The lines to reproduce from the material below are those from the one containing "2, :, :], ACT.Tanh).then_inc(gate_full, 1)" through the one containing "dve.sem_inc(dve_own, -1)", both included; write them out exactly and add nothing.

Data for this task: Begin

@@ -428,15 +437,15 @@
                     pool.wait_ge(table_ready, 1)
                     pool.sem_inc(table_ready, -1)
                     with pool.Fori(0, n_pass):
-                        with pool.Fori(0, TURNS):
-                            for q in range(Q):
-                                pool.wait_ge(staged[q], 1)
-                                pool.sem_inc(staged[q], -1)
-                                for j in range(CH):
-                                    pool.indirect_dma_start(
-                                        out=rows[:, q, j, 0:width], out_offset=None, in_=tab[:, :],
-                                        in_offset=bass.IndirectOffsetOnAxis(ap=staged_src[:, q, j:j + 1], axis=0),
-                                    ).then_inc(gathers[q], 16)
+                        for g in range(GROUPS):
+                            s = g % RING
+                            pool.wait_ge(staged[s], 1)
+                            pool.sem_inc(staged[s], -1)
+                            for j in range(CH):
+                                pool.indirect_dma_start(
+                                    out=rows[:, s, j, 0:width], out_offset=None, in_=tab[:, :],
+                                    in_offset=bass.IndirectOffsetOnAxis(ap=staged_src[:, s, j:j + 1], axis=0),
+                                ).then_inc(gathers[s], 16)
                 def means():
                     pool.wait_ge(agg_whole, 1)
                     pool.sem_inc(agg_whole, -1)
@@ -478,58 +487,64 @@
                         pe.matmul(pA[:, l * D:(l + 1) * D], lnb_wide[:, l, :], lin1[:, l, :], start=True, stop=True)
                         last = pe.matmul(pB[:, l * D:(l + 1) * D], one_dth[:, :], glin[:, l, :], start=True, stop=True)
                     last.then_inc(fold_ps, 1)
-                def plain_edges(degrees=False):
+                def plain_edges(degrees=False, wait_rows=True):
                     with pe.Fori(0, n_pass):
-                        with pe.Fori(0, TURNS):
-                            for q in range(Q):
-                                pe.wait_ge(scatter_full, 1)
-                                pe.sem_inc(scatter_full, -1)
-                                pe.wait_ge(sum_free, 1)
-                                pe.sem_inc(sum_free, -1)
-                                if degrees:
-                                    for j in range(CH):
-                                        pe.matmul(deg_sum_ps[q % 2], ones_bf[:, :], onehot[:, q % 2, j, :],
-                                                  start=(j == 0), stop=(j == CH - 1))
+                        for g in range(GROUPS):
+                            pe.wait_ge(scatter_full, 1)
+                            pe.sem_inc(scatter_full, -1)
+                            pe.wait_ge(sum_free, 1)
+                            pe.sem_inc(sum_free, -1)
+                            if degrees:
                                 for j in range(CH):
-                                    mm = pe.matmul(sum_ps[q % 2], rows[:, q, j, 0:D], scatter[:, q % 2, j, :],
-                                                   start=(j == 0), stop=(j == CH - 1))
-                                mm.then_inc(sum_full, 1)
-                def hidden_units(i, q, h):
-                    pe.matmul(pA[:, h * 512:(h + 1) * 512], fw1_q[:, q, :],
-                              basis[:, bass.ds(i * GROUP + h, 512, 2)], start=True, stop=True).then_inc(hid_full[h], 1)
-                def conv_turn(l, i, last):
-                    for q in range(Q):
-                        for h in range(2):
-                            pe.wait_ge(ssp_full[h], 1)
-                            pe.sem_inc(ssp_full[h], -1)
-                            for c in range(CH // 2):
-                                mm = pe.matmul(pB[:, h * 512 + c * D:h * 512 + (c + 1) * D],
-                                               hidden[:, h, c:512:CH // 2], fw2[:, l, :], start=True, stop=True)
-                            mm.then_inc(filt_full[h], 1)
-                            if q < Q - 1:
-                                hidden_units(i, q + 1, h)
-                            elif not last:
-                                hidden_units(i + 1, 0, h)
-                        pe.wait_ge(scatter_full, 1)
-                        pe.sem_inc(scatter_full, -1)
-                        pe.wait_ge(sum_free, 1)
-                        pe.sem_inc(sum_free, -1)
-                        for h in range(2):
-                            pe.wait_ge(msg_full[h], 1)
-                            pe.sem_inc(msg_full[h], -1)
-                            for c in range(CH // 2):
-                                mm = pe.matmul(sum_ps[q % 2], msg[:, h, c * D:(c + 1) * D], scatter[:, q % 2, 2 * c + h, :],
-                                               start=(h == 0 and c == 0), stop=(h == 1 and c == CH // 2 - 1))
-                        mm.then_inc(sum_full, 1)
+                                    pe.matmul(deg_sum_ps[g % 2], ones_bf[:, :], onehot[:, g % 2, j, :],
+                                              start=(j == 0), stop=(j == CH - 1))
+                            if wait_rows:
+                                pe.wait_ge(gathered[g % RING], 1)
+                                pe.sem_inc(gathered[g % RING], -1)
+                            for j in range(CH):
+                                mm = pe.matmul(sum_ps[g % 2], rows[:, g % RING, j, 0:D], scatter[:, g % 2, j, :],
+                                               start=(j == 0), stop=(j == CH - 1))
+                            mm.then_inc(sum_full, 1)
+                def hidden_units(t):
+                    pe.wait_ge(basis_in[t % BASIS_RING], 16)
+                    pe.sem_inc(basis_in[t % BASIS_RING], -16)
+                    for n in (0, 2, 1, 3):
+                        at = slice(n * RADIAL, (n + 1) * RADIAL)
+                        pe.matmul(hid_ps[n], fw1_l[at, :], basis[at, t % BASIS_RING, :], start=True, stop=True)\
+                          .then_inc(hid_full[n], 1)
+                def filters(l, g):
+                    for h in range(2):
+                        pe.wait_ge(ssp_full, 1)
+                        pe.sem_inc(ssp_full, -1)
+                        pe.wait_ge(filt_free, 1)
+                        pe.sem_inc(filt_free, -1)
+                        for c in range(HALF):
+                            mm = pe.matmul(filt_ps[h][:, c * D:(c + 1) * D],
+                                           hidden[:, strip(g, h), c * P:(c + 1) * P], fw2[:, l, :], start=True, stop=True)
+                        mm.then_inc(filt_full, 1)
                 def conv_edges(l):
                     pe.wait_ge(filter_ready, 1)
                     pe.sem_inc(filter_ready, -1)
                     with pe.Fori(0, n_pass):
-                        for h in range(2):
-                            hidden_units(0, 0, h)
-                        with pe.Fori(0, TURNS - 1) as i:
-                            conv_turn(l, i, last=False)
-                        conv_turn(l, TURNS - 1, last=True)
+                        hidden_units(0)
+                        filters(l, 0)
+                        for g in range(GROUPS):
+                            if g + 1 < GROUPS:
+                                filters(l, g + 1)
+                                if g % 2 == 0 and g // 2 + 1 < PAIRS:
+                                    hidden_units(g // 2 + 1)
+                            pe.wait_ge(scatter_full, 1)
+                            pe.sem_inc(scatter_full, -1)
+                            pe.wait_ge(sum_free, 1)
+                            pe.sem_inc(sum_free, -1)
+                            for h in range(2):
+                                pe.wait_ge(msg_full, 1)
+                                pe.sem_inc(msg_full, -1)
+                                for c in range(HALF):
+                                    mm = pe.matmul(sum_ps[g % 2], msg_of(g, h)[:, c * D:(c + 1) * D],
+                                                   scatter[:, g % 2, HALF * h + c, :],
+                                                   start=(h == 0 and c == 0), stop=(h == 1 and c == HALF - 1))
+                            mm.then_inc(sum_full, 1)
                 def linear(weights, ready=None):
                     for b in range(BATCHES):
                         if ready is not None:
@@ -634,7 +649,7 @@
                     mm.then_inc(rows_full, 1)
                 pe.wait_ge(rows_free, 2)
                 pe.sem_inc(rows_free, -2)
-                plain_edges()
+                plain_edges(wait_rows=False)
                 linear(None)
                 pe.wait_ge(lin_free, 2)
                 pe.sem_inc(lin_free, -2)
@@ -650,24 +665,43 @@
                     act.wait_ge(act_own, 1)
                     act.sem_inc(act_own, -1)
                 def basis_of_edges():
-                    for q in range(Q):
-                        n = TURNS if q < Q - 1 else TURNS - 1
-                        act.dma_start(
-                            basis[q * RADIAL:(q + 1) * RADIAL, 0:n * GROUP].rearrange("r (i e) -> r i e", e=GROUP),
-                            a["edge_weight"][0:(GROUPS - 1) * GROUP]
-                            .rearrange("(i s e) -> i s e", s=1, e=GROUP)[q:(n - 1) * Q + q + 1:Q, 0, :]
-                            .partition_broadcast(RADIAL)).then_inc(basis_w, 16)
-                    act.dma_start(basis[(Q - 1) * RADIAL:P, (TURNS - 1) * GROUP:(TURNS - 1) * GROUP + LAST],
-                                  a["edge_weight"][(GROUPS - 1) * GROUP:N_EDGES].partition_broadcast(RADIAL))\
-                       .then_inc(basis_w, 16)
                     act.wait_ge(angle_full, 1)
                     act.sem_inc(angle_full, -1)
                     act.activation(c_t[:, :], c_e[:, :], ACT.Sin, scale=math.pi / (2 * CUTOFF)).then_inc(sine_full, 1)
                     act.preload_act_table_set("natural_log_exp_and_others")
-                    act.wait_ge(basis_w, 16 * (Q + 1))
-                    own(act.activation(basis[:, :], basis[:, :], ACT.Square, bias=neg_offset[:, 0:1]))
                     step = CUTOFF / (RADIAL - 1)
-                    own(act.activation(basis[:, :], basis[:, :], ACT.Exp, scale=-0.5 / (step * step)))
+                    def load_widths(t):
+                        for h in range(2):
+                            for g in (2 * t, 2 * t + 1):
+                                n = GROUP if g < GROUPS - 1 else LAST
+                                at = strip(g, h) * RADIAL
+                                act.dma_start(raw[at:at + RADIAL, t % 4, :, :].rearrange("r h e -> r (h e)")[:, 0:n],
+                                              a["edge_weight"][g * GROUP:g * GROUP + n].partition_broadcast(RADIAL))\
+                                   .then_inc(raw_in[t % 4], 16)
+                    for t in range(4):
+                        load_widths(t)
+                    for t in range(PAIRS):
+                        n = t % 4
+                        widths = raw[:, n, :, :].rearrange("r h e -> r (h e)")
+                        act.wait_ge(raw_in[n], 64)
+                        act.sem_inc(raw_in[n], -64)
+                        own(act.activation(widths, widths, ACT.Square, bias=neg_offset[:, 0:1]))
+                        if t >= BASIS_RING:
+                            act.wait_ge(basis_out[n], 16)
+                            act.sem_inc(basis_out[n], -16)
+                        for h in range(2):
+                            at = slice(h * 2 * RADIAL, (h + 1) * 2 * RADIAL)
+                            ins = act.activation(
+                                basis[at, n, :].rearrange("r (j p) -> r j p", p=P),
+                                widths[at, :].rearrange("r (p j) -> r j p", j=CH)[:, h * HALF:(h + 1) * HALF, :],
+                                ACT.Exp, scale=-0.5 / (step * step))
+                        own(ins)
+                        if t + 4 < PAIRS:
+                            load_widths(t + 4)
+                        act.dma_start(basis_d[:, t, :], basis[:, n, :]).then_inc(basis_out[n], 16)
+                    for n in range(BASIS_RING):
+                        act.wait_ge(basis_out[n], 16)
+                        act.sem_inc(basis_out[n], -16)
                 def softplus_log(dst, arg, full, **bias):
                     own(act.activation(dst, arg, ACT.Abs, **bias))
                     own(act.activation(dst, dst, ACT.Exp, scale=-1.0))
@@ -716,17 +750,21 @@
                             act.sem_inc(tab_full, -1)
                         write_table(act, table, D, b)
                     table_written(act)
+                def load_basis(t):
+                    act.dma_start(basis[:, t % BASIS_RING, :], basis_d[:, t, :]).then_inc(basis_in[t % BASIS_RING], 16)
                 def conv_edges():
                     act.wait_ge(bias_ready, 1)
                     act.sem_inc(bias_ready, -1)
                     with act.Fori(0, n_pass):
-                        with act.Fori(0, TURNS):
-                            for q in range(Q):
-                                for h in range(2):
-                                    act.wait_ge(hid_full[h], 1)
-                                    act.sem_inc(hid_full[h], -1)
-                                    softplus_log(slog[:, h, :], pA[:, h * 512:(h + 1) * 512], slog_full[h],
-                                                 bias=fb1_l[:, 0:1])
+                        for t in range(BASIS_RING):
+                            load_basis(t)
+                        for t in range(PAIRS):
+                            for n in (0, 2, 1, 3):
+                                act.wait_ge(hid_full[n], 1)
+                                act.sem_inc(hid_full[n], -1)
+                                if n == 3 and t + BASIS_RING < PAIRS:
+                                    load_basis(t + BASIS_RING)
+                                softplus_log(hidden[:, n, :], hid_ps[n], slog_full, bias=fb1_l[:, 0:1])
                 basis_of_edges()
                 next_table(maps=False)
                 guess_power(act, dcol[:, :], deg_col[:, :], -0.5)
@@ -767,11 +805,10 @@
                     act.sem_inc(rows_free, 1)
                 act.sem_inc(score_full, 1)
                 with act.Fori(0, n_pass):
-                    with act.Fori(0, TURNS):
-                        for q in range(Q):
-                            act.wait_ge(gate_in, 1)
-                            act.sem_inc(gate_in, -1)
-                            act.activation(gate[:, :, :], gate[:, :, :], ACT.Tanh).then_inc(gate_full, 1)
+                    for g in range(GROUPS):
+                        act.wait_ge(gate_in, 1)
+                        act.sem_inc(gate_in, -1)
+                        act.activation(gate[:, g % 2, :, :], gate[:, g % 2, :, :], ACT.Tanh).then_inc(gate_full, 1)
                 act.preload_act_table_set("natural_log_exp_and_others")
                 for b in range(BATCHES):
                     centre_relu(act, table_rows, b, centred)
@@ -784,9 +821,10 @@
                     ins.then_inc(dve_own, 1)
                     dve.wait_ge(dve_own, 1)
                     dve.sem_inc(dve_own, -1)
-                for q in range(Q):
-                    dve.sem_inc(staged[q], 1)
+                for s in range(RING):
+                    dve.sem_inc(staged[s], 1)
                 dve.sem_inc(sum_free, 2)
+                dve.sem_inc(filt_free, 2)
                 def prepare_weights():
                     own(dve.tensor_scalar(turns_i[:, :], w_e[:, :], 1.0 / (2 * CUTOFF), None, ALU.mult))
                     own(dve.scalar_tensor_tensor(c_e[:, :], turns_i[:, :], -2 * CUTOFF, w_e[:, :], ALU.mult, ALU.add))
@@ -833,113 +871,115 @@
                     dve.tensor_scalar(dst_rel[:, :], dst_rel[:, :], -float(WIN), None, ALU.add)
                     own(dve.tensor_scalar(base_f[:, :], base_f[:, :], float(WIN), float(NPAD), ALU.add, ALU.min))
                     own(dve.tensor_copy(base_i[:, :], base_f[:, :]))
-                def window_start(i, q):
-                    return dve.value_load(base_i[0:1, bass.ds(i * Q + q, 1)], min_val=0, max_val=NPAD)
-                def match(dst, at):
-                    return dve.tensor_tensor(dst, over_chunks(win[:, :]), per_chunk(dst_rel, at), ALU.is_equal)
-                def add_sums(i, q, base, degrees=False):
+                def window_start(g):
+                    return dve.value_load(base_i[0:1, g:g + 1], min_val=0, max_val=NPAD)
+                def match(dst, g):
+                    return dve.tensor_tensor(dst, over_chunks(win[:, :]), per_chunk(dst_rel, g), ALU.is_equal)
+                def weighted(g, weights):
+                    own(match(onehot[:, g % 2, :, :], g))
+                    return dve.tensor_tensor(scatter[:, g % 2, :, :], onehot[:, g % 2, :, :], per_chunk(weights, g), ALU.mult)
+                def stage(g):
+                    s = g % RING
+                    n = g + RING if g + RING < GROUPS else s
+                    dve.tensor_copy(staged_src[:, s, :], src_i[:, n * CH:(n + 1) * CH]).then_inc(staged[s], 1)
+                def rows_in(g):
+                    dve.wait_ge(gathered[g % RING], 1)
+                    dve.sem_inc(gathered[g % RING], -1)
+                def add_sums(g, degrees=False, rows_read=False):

Data for this task: End

• Written response:
+                        act.activation(gate[:, g % 2, :, :], gate[:, g % 2, :, :], ACT.Tanh).then_inc(gate_full, 1)
                 act.preload_act_table_set("natural_log_exp_and_others")
                 for b in range(BATCHES):
                     centre_relu(act, table_rows, b, centred)
@@ -784,9 +821,10 @@
                     ins.then_inc(dve_own, 1)
                     dve.wait_ge(dve_own, 1)
                     dve.sem_inc(dve_own, -1)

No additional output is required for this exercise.